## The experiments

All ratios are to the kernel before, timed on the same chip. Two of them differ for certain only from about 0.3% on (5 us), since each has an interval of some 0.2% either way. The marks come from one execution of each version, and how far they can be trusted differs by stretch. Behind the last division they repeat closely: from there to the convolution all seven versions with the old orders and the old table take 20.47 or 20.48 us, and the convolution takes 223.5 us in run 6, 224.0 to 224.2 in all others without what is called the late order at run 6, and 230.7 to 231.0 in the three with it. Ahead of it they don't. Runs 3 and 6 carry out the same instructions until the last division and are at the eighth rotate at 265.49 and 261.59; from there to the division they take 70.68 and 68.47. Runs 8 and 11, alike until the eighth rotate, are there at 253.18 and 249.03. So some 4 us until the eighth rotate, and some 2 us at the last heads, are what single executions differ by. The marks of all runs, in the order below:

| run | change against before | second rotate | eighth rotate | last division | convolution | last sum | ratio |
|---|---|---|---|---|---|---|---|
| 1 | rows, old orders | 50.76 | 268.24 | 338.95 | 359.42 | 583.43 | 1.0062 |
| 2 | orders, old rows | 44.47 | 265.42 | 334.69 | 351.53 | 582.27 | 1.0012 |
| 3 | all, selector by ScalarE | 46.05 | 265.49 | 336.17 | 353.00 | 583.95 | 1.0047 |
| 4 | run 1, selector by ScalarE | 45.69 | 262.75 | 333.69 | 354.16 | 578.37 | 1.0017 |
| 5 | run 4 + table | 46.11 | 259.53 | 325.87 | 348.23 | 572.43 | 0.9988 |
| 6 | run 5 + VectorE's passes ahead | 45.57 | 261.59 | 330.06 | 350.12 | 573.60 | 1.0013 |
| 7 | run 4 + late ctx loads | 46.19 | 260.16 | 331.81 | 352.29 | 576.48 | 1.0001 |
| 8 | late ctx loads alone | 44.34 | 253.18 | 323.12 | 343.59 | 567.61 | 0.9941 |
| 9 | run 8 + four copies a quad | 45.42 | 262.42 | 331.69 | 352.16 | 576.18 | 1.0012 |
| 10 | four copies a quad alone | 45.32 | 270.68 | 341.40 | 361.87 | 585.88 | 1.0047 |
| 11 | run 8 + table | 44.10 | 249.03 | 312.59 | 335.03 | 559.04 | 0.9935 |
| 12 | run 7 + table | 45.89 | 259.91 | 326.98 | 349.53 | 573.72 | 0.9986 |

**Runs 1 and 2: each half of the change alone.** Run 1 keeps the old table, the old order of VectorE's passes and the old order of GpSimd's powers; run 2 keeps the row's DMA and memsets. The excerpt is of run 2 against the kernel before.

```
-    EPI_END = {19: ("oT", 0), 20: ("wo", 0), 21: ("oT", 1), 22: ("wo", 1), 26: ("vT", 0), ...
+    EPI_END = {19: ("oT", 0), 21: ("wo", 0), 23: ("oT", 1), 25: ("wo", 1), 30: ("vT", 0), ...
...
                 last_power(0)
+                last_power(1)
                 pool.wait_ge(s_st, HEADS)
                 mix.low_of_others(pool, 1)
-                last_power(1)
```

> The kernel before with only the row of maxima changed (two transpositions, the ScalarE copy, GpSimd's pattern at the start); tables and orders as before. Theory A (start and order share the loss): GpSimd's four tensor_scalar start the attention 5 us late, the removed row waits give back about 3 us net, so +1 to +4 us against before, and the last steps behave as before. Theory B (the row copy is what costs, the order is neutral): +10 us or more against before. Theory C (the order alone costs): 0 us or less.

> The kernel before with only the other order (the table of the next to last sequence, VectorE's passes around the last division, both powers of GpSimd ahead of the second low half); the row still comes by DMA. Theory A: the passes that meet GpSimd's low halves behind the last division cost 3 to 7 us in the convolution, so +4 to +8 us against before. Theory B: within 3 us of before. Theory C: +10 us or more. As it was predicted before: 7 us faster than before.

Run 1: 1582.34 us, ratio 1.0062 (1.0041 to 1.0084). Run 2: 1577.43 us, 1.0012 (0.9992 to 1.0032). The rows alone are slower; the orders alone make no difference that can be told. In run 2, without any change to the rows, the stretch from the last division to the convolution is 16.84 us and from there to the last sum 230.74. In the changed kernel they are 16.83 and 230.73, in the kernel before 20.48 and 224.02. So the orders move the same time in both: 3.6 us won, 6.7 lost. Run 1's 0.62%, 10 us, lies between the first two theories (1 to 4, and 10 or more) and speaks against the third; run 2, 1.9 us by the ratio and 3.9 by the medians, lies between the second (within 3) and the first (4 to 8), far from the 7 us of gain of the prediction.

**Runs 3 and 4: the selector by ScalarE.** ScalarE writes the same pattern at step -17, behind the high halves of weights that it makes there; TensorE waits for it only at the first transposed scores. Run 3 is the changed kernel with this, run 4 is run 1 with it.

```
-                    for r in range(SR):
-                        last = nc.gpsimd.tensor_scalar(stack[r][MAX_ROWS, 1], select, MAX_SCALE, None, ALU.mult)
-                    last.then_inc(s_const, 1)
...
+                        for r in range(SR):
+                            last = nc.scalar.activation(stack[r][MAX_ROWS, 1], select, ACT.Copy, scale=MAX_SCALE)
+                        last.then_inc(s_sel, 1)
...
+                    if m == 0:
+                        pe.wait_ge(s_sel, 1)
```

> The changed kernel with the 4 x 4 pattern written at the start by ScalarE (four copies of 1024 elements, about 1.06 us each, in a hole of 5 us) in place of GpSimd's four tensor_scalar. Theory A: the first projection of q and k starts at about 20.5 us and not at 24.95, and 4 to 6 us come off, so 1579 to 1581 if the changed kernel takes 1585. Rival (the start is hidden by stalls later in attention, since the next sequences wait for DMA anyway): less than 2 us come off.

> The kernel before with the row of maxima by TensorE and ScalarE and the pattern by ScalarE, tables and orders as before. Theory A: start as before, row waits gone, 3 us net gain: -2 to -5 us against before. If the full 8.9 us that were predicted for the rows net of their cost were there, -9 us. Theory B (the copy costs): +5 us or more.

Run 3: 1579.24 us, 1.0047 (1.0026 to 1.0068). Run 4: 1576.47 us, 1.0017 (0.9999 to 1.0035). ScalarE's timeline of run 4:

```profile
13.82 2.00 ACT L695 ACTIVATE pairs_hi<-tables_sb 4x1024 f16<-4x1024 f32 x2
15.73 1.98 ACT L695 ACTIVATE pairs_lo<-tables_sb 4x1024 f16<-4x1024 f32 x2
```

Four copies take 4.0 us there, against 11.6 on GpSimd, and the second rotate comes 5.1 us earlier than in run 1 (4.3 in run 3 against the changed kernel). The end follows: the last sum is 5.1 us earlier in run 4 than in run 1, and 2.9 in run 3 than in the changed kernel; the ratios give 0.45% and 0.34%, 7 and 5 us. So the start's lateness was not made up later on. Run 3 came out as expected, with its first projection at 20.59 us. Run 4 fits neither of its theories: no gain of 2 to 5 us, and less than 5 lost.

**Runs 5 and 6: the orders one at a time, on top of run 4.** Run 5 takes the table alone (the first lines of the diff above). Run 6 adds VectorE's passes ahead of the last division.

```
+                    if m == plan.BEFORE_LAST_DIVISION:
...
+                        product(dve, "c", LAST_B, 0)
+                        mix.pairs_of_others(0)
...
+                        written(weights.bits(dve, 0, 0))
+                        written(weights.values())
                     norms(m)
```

*Exercise*. Copy the whole listing, word for word.

*Response to the task*.
## The experiments

All ratios are to the kernel before, timed on the same chip. Two of them differ for certain only from about 0.3% on (5 us), since each has an interval of some 0.2% either way. The marks come from one execution of each version, and how far they can be trusted differs by stretch. Behind the last division they repeat closely: from there to the convolution all seven versions with the old orders and the old table take 20.47 or 20.48 us, and the convolution takes 223.5 us in run 6, 224.0 to 224.2 in all others without what is called the late order at run 6, and 230.7 to 231.0 in the three with it. Ahead of it they don't. Runs 3 and 6 carry out the same instructions until the last division and are at the eighth rotate at 265.49 and 261.59; from there to the division they take 70.68 and 68.47. Runs 8 and 11, alike until the eighth rotate, are there at 253.18 and 249.03. So some 4 us until the eighth rotate, and some 2 us at the last heads, are what single executions differ by. The marks of all runs, in the order below:

| run | change against before | second rotate | eighth rotate | last division | convolution | last sum | ratio |
|---|---|---|---|---|---|---|---|
| 1 | rows, old orders | 50.76 | 268.24 | 338.95 | 359.42 | 583.43 | 1.0062 |
| 2 | orders, old rows | 44.47 | 265.42 | 334.69 | 351.53 | 582.27 | 1.0012 |
| 3 | all, selector by ScalarE | 46.05 | 265.49 | 336.17 | 353.00 | 583.95 | 1.0047 |
| 4 | run 1, selector by ScalarE | 45.69 | 262.75 | 333.69 | 354.16 | 578.37 | 1.0017 |
| 5 | run 4 + table | 46.11 | 259.53 | 325.87 | 348.23 | 572.43 | 0.9988 |
| 6 | run 5 + VectorE's passes ahead | 45.57 | 261.59 | 330.06 | 350.12 | 573.60 | 1.0013 |
| 7 | run 4 + late ctx loads | 46.19 | 260.16 | 331.81 | 352.29 | 576.48 | 1.0001 |
| 8 | late ctx loads alone | 44.34 | 253.18 | 323.12 | 343.59 | 567.61 | 0.9941 |
| 9 | run 8 + four copies a quad | 45.42 | 262.42 | 331.69 | 352.16 | 576.18 | 1.0012 |
| 10 | four copies a quad alone | 45.32 | 270.68 | 341.40 | 361.87 | 585.88 | 1.0047 |
| 11 | run 8 + table | 44.10 | 249.03 | 312.59 | 335.03 | 559.04 | 0.9935 |
| 12 | run 7 + table | 45.89 | 259.91 | 326.98 | 349.53 | 573.72 | 0.9986 |

**Runs 1 and 2: each half of the change alone.** Run 1 keeps the old table, the old order of VectorE's passes and the old order of GpSimd's powers; run 2 keeps the row's DMA and memsets. The excerpt is of run 2 against the kernel before.

```
-    EPI_END = {19: ("oT", 0), 20: ("wo", 0), 21: ("oT", 1), 22: ("wo", 1), 26: ("vT", 0), ...
+    EPI_END = {19: ("oT", 0), 21: ("wo", 0), 23: ("oT", 1), 25: ("wo", 1), 30: ("vT", 0), ...
...
                 last_power(0)
+                last_power(1)
                 pool.wait_ge(s_st, HEADS)
                 mix.low_of_others(pool, 1)
-                last_power(1)
```

> The kernel before with only the row of maxima changed (two transpositions, the ScalarE copy, GpSimd's pattern at the start); tables and orders as before. Theory A (start and order share the loss): GpSimd's four tensor_scalar start the attention 5 us late, the removed row waits give back about 3 us net, so +1 to +4 us against before, and the last steps behave as before. Theory B (the row copy is what costs, the order is neutral): +10 us or more against before. Theory C (the order alone costs): 0 us or less.

> The kernel before with only the other order (the table of the next to last sequence, VectorE's passes around the last division, both powers of GpSimd ahead of the second low half); the row still comes by DMA. Theory A: the passes that meet GpSimd's low halves behind the last division cost 3 to 7 us in the convolution, so +4 to +8 us against before. Theory B: within 3 us of before. Theory C: +10 us or more. As it was predicted before: 7 us faster than before.

Run 1: 1582.34 us, ratio 1.0062 (1.0041 to 1.0084). Run 2: 1577.43 us, 1.0012 (0.9992 to 1.0032). The rows alone are slower; the orders alone make no difference that can be told. In run 2, without any change to the rows, the stretch from the last division to the convolution is 16.84 us and from there to the last sum 230.74. In the changed kernel they are 16.83 and 230.73, in the kernel before 20.48 and 224.02. So the orders move the same time in both: 3.6 us won, 6.7 lost. Run 1's 0.62%, 10 us, lies between the first two theories (1 to 4, and 10 or more) and speaks against the third; run 2, 1.9 us by the ratio and 3.9 by the medians, lies between the second (within 3) and the first (4 to 8), far from the 7 us of gain of the prediction.

**Runs 3 and 4: the selector by ScalarE.** ScalarE writes the same pattern at step -17, behind the high halves of weights that it makes there; TensorE waits for it only at the first transposed scores. Run 3 is the changed kernel with this, run 4 is run 1 with it.

```
-                    for r in range(SR):
-                        last = nc.gpsimd.tensor_scalar(stack[r][MAX_ROWS, 1], select, MAX_SCALE, None, ALU.mult)
-                    last.then_inc(s_const, 1)
...
+                        for r in range(SR):
+                            last = nc.scalar.activation(stack[r][MAX_ROWS, 1], select, ACT.Copy, scale=MAX_SCALE)
+                        last.then_inc(s_sel, 1)
...
+                    if m == 0:
+                        pe.wait_ge(s_sel, 1)
```

> The changed kernel with the 4 x 4 pattern written at the start by ScalarE (four copies of 1024 elements, about 1.06 us each, in a hole of 5 us) in place of GpSimd's four tensor_scalar. Theory A: the first projection of q and k starts at about 20.5 us and not at 24.95, and 4 to 6 us come off, so 1579 to 1581 if the changed kernel takes 1585. Rival (the start is hidden by stalls later in attention, since the next sequences wait for DMA anyway): less than 2 us come off.

> The kernel before with the row of maxima by TensorE and ScalarE and the pattern by ScalarE, tables and orders as before. Theory A: start as before, row waits gone, 3 us net gain: -2 to -5 us against before. If the full 8.9 us that were predicted for the rows net of their cost were there, -9 us. Theory B (the copy costs): +5 us or more.

Run 3: 1579.24 us, 1.0047 (1.0026 to 1.0068). Run 4: 1576.47 us, 1.0017 (0.9999 to 1.0035). ScalarE's timeline of run 4:

```profile
13.82 2.00 ACT L695 ACTIVATE pairs_hi<-tables_sb 4x1024 f16<-4x1024 f32 x2
15.73 1.98 ACT L695 ACTIVATE pairs_lo<-tables_sb 4x1024 f16<-4x1024 f32 x2
```

Four copies take 4.0 us there, against 11.6 on GpSimd, and the second rotate comes 5.1 us earlier than in run 1 (4.3 in run 3 against the changed kernel). The end follows: the last sum is 5.1 us earlier in run 4 than in run 1, and 2.9 in run 3 than in the changed kernel; the ratios give 0.45% and 0.34%, 7 and 5 us. So the start's lateness was not made up later on. Run 3 came out as expected, with its first projection at 20.59 us. Run 4 fits neither of its theories: no gain of 2 to 5 us, and less than 5 lost.

**Runs 5 and 6: the orders one at a time, on top of run 4.** Run 5 takes the table alone (the first lines of the diff above). Run 6 adds VectorE's passes ahead of the last division.

```
+                    if m == plan.BEFORE_LAST_DIVISION:
...
+                        product(dve, "c", LAST_B, 0)
+                        mix.pairs_of_others(0)
...
+                        written(weights.bits(dve, 0, 0))
+                        written(weights.values())
                     norms(m)
```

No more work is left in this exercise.